La opinión de los columnistas no refleja necesariamente la de Hablaelbalón
La doble moral y las contradicciones reinan en nuestra tierra. Hace unos meses, cuando Arturo Reyes decidió no convocar a Ian Poveda y Eddie Salcedo a la Selección Sub-20 por haber nacido y haberse formado en el extranjero, muchos lo consideraron un acto de nacionalismo radical. Ahora, muchos de los que se indignaron por la negativa a los dos pelados pusieron el grito en el cielo porque Germán Ezequiel Cano está en proceso de nacionalizarse y quiere jugar en la Selección Colombia. Para estos, llamar a Cano sería una contratación mercenaria y un acto injusto con los “colombianos” que merecen jugar en la Selección. Y entonces, ¿en qué quedamos?

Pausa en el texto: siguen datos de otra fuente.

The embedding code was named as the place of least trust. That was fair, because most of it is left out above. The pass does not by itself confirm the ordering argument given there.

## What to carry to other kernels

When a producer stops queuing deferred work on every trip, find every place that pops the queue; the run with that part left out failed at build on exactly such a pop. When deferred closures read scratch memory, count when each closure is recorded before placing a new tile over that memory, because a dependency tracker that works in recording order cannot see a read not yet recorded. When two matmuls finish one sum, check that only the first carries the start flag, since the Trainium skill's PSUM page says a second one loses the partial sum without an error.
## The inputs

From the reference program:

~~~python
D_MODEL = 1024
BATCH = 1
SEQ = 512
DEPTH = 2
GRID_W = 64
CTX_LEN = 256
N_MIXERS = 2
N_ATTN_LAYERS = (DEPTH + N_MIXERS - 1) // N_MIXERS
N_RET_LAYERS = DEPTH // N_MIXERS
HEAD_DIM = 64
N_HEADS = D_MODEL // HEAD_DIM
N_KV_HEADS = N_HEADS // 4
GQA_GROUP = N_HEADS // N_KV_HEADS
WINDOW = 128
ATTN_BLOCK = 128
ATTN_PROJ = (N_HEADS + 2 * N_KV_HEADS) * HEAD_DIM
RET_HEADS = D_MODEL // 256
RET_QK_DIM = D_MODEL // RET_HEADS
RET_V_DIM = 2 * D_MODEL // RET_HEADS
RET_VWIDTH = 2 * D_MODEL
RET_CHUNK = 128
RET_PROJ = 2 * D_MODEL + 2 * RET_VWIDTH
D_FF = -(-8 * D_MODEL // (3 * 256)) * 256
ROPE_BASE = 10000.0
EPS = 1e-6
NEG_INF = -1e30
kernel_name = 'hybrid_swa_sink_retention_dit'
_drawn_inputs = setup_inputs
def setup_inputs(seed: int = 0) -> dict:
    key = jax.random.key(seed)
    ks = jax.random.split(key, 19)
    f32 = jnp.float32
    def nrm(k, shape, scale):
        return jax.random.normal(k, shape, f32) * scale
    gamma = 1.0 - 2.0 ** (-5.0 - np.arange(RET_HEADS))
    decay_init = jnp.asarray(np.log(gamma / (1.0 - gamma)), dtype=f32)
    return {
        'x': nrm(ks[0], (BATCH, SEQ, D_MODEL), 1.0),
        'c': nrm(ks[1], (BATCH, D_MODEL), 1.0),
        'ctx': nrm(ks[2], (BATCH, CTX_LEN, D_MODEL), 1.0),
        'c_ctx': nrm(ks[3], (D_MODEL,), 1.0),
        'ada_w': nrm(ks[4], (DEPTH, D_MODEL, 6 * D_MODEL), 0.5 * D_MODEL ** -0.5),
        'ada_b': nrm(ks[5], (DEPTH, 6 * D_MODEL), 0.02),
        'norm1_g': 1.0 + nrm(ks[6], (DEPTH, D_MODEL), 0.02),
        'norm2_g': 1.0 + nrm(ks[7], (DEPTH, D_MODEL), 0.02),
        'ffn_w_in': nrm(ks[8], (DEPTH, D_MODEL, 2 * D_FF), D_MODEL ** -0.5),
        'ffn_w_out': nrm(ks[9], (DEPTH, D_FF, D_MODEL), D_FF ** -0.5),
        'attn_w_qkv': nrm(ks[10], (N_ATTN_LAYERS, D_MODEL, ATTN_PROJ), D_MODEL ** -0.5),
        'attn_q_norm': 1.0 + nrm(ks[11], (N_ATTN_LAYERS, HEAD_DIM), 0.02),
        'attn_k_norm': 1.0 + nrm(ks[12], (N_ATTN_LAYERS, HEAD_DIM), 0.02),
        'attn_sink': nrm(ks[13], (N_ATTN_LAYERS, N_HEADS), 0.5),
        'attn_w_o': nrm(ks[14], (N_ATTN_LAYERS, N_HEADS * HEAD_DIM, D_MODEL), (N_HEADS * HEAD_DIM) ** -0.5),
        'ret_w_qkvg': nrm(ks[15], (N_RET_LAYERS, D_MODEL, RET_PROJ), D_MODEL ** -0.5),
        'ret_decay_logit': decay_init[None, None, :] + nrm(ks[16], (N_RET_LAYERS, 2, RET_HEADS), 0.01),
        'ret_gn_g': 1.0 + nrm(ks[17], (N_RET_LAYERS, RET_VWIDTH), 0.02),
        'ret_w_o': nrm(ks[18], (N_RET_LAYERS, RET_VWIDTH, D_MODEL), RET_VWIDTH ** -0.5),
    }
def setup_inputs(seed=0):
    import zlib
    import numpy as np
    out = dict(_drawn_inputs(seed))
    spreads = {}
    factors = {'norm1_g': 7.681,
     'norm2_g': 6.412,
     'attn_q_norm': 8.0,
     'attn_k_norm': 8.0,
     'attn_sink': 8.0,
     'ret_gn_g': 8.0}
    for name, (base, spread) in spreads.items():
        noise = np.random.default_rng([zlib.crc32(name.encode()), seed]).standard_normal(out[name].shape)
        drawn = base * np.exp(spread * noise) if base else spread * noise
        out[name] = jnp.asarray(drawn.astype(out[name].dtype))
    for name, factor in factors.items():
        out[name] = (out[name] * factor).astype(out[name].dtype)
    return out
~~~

Como Poveda y Salcedo, que tienen derecho a ser colombianos por ser hijos de colombianos, Cano tiene derecho a lo mismo por ser latino y haber vivido en Colombia durante más de un año con visa de residente vigente. Ante la ley, Cano podrá ser tan colombiano como Salcedo, Poveda, Falcao y James, tan colombiano como usted y como yo. Sin misterio ni mística de linajes a lo Game of Thrones, la nacionalidad no es nada más que una ficción jurídica.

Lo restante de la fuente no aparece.